TASK. Which lines below hold the word "None"? Copy all of them.

(Stored records)

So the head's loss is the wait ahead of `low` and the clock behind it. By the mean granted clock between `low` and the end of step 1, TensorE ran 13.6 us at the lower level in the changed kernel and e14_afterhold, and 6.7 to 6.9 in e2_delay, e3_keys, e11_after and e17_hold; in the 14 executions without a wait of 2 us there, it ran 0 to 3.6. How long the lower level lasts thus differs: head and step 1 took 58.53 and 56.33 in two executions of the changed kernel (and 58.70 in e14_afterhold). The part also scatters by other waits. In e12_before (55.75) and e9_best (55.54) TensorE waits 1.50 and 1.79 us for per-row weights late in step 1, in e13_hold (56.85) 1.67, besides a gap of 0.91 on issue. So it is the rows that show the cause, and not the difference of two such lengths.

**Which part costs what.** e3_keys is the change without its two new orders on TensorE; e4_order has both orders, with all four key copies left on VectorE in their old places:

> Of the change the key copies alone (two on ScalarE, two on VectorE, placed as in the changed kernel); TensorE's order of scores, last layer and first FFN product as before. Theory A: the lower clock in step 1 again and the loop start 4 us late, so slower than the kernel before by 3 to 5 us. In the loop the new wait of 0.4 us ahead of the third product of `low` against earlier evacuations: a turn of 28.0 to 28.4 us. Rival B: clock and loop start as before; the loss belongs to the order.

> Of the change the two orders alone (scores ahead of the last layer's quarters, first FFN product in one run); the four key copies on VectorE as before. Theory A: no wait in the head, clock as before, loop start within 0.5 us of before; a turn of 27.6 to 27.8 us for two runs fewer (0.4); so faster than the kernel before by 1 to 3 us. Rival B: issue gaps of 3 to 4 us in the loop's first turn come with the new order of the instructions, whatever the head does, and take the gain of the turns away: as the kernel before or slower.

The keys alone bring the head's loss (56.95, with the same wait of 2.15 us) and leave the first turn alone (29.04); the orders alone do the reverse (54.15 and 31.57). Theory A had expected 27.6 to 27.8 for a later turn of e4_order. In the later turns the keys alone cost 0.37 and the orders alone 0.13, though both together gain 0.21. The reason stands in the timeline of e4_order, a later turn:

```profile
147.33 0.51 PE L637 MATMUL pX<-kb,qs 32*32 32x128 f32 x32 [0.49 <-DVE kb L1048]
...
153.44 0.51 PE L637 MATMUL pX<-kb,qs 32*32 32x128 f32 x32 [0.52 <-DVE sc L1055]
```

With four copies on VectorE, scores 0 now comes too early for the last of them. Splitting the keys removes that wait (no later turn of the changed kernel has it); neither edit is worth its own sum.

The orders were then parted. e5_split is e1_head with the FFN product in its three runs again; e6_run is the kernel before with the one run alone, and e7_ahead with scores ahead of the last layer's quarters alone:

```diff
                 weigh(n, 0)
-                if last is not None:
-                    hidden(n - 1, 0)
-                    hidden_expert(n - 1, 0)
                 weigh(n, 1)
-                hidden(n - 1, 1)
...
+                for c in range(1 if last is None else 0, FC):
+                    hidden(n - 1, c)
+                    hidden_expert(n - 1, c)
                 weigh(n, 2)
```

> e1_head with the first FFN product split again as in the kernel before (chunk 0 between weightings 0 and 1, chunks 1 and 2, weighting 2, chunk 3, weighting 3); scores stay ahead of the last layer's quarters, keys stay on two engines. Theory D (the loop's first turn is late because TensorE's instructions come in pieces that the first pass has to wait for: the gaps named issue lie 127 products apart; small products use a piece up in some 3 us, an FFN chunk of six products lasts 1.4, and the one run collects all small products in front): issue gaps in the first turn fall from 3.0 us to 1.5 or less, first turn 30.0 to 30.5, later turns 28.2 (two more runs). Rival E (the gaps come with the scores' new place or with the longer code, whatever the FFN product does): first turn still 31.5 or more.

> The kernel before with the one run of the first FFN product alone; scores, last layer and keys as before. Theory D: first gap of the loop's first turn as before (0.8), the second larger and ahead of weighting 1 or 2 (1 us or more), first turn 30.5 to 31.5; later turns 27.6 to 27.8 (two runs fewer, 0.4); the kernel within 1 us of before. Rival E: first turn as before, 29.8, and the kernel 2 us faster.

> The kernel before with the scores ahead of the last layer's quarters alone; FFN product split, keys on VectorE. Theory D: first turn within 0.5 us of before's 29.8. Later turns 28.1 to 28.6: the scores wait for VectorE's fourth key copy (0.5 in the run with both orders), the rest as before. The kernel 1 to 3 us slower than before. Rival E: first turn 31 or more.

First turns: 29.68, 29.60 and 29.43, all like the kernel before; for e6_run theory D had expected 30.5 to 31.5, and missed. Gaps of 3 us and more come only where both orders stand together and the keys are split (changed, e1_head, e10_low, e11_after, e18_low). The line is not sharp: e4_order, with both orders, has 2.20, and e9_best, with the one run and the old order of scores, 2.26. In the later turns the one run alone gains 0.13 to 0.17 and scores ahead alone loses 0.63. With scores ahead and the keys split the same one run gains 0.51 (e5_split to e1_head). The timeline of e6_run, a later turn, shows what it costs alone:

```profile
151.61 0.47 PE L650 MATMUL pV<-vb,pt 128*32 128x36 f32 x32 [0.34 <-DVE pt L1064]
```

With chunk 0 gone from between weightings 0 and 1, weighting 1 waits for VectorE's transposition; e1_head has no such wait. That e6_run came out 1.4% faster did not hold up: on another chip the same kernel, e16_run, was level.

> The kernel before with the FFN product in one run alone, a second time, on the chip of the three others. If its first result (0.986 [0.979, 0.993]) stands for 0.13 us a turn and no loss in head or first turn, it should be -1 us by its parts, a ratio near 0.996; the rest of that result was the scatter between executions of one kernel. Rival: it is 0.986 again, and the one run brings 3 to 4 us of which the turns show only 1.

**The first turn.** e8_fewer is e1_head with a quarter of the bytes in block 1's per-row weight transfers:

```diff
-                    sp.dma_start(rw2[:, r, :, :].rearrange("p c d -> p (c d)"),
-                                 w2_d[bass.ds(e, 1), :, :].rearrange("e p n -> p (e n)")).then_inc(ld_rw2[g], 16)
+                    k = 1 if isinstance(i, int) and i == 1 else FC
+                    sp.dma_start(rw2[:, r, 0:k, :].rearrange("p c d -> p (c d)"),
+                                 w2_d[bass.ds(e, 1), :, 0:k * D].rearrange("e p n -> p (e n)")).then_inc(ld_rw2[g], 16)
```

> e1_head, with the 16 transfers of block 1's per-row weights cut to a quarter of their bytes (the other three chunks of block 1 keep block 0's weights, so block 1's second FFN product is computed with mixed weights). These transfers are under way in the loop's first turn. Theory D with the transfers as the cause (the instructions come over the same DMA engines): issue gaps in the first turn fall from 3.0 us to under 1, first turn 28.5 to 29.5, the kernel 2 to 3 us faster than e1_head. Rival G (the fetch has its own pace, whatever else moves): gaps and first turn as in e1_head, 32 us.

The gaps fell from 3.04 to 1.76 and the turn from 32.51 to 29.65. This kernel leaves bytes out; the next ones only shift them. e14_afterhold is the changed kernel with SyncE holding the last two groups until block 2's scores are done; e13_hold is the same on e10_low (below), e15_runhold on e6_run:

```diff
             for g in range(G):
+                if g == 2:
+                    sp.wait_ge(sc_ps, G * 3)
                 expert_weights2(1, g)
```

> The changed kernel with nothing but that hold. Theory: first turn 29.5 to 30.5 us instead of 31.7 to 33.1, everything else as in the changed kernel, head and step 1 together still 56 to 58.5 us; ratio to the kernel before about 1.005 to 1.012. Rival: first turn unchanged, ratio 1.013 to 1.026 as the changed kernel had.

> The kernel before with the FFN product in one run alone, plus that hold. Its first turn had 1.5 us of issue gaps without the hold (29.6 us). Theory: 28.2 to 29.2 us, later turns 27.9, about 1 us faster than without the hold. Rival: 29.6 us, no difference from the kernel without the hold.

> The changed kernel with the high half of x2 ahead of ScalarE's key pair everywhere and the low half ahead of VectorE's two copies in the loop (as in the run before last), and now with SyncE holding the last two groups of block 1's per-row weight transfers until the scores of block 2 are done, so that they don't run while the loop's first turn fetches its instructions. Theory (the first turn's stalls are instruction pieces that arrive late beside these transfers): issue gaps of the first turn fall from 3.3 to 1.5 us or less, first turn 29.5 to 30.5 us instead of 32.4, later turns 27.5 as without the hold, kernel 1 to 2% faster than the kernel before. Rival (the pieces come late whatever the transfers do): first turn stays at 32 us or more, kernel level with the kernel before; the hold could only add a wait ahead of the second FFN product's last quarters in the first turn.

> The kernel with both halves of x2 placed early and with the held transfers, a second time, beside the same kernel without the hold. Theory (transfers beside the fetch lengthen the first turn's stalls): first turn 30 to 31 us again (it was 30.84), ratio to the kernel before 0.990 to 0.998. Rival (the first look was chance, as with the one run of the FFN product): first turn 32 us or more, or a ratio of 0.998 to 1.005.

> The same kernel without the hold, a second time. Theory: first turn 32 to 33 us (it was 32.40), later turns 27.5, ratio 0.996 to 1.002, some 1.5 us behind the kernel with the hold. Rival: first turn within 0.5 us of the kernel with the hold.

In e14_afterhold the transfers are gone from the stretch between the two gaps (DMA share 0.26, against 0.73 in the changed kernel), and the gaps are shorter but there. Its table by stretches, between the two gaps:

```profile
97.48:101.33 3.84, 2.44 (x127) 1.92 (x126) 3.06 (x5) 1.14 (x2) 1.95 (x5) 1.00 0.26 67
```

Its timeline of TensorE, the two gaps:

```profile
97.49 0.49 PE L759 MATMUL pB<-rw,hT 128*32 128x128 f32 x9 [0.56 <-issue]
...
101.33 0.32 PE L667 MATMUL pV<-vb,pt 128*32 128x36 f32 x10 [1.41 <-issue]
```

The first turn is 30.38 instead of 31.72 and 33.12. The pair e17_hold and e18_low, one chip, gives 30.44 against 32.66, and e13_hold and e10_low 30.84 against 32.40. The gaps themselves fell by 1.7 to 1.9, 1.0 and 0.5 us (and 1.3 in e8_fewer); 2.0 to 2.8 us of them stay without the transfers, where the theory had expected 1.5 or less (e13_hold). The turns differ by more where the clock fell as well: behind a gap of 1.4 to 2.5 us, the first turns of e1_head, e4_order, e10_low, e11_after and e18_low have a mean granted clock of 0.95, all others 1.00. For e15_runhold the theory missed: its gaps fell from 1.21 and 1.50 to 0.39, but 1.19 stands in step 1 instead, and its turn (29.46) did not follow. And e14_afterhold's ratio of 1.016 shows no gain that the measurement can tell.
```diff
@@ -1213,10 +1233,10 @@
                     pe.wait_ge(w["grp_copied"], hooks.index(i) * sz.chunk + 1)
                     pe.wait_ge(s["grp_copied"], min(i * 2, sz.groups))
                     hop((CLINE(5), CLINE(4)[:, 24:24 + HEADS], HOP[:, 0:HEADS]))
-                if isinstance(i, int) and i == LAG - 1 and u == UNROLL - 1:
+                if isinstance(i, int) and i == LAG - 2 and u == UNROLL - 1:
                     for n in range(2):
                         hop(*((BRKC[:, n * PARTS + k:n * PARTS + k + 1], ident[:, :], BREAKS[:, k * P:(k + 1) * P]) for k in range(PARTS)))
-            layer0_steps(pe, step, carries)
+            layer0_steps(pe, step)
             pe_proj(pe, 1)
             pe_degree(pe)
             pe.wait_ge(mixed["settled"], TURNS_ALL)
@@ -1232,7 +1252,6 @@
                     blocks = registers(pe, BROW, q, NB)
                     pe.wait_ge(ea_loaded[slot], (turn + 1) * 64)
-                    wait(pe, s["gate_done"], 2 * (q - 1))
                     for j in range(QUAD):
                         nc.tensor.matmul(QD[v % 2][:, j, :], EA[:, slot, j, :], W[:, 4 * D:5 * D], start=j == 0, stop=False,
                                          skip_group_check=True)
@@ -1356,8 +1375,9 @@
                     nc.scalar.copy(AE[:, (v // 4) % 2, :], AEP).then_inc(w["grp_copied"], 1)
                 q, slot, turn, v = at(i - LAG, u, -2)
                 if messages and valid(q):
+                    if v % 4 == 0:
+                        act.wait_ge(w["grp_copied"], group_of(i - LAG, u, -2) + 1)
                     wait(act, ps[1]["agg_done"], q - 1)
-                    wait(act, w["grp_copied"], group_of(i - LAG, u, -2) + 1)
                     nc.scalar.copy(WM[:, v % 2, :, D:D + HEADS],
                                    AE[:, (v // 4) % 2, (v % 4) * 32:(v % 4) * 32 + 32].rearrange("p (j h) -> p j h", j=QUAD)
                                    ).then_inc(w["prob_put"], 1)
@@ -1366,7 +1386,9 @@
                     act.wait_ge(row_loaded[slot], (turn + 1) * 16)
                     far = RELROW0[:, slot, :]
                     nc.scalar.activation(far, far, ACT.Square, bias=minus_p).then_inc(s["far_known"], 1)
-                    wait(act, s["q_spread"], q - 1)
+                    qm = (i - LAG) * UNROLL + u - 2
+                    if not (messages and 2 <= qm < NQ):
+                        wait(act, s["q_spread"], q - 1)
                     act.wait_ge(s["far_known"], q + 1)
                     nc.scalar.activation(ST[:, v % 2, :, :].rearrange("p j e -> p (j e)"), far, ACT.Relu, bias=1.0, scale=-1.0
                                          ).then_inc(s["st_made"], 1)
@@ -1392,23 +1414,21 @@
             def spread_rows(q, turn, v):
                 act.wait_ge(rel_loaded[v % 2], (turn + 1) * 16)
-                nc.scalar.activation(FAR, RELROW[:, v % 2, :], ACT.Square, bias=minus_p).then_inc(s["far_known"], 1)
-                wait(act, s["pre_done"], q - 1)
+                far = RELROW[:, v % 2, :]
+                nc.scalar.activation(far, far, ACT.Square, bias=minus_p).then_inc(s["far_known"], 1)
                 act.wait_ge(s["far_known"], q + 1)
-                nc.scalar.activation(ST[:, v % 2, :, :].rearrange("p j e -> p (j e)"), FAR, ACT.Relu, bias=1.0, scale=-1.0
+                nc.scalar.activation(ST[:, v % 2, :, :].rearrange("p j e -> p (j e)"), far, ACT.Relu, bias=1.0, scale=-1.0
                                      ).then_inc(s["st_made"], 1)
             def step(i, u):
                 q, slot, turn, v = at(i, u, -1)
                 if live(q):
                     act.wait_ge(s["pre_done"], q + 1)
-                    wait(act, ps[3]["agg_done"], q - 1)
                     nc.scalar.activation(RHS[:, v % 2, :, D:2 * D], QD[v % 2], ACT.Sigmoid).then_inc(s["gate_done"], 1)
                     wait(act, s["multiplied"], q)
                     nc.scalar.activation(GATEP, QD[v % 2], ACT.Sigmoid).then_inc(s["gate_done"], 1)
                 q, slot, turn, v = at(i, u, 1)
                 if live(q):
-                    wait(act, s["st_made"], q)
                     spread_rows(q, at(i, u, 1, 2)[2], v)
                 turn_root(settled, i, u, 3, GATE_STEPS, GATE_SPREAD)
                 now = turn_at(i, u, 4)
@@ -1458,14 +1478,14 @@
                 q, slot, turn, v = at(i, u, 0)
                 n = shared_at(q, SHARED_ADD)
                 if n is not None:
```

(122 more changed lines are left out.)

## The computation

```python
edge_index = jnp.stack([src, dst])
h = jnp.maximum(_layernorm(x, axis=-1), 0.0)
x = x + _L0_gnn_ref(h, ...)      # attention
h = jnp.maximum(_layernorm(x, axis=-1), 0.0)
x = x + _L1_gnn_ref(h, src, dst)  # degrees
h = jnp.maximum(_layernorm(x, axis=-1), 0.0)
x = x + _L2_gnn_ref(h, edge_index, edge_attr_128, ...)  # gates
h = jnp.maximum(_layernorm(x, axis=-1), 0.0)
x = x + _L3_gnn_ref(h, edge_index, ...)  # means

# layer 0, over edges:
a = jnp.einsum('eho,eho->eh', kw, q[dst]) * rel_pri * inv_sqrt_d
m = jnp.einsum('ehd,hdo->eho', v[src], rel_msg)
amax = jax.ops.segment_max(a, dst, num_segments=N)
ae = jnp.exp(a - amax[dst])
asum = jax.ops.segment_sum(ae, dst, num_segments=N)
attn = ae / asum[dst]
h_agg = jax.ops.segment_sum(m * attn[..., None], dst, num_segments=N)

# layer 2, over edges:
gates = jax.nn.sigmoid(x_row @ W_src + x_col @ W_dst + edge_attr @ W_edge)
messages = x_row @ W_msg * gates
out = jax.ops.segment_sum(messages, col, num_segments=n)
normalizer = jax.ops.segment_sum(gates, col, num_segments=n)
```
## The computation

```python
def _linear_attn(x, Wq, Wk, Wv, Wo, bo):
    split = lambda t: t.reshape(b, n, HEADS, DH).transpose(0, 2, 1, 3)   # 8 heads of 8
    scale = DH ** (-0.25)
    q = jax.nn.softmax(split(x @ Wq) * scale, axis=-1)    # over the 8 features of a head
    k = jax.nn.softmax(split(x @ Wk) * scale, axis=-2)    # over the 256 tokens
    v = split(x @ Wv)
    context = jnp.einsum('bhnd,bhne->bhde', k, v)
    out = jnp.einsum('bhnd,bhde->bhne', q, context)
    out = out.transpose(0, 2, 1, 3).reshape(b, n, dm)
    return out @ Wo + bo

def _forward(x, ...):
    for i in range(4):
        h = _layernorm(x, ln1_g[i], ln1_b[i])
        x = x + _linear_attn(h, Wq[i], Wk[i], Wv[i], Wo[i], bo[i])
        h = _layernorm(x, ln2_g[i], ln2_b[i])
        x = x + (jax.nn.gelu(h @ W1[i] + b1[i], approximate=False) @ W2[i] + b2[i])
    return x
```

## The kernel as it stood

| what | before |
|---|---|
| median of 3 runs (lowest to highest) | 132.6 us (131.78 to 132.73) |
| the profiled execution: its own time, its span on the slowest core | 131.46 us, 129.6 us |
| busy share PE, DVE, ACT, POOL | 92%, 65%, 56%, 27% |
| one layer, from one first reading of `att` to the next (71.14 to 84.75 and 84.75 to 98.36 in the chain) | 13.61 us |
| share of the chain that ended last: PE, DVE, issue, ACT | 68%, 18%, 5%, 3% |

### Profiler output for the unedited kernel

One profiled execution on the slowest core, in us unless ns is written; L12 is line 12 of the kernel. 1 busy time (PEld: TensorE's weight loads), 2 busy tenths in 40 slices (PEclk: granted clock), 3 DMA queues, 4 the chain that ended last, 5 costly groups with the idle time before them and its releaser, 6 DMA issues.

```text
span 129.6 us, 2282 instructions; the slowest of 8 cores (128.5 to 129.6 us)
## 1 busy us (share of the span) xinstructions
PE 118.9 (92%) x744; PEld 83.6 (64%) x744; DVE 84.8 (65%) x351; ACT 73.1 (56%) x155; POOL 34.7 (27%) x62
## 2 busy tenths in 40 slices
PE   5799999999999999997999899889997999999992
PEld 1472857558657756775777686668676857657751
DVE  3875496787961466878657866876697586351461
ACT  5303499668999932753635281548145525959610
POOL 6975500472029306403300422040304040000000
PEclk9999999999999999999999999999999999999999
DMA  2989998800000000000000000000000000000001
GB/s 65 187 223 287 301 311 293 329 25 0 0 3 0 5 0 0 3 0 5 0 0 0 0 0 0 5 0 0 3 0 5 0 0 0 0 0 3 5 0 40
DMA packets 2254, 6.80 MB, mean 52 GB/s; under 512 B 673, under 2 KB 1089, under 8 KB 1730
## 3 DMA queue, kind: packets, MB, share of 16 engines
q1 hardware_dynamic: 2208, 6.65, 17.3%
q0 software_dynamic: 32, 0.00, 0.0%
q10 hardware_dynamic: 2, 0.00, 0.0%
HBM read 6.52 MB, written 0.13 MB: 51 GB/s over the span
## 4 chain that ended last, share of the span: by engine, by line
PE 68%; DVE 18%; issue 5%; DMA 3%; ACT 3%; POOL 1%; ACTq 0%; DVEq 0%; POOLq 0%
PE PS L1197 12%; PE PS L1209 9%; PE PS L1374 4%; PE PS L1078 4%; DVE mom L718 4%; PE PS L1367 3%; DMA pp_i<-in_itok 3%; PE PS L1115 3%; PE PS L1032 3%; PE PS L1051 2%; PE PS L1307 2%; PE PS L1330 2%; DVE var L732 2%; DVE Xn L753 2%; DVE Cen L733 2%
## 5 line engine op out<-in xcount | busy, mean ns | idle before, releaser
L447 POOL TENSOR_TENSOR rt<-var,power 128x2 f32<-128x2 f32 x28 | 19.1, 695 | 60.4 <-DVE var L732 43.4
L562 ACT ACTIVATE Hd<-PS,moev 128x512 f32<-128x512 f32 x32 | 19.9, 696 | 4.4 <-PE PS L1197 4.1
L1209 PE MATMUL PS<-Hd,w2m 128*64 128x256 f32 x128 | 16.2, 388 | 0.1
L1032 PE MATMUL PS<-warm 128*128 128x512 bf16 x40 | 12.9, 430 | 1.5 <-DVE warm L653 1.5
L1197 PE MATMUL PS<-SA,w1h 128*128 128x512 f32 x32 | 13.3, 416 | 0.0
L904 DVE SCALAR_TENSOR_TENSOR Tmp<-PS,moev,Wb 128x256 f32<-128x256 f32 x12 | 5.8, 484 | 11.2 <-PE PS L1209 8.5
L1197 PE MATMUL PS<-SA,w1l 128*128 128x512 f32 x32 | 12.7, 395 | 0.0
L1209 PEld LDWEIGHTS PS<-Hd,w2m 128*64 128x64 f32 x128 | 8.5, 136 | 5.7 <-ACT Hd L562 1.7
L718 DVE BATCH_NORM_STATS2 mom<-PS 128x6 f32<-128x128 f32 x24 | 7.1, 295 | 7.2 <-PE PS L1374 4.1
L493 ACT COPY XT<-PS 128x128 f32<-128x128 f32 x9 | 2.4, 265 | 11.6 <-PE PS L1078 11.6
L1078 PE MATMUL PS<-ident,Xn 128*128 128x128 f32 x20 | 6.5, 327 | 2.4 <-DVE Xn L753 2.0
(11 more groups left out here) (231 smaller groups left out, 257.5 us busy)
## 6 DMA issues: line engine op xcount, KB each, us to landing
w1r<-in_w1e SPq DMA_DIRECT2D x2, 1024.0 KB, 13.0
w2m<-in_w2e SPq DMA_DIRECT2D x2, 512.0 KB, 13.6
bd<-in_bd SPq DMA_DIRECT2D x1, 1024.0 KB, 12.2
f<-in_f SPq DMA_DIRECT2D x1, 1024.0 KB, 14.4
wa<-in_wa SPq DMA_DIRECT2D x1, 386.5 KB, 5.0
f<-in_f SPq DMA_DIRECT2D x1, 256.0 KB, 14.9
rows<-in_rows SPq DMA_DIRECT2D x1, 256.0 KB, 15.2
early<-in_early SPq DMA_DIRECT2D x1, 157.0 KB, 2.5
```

RESPONSE FOR THIS EXERCISE.
-                if last is not None:
+                for c in range(1 if last is None else 0, FC):
                 if n is not None:
h_agg = jax.ops.segment_sum(m * attn[..., None], dst, num_segments=N)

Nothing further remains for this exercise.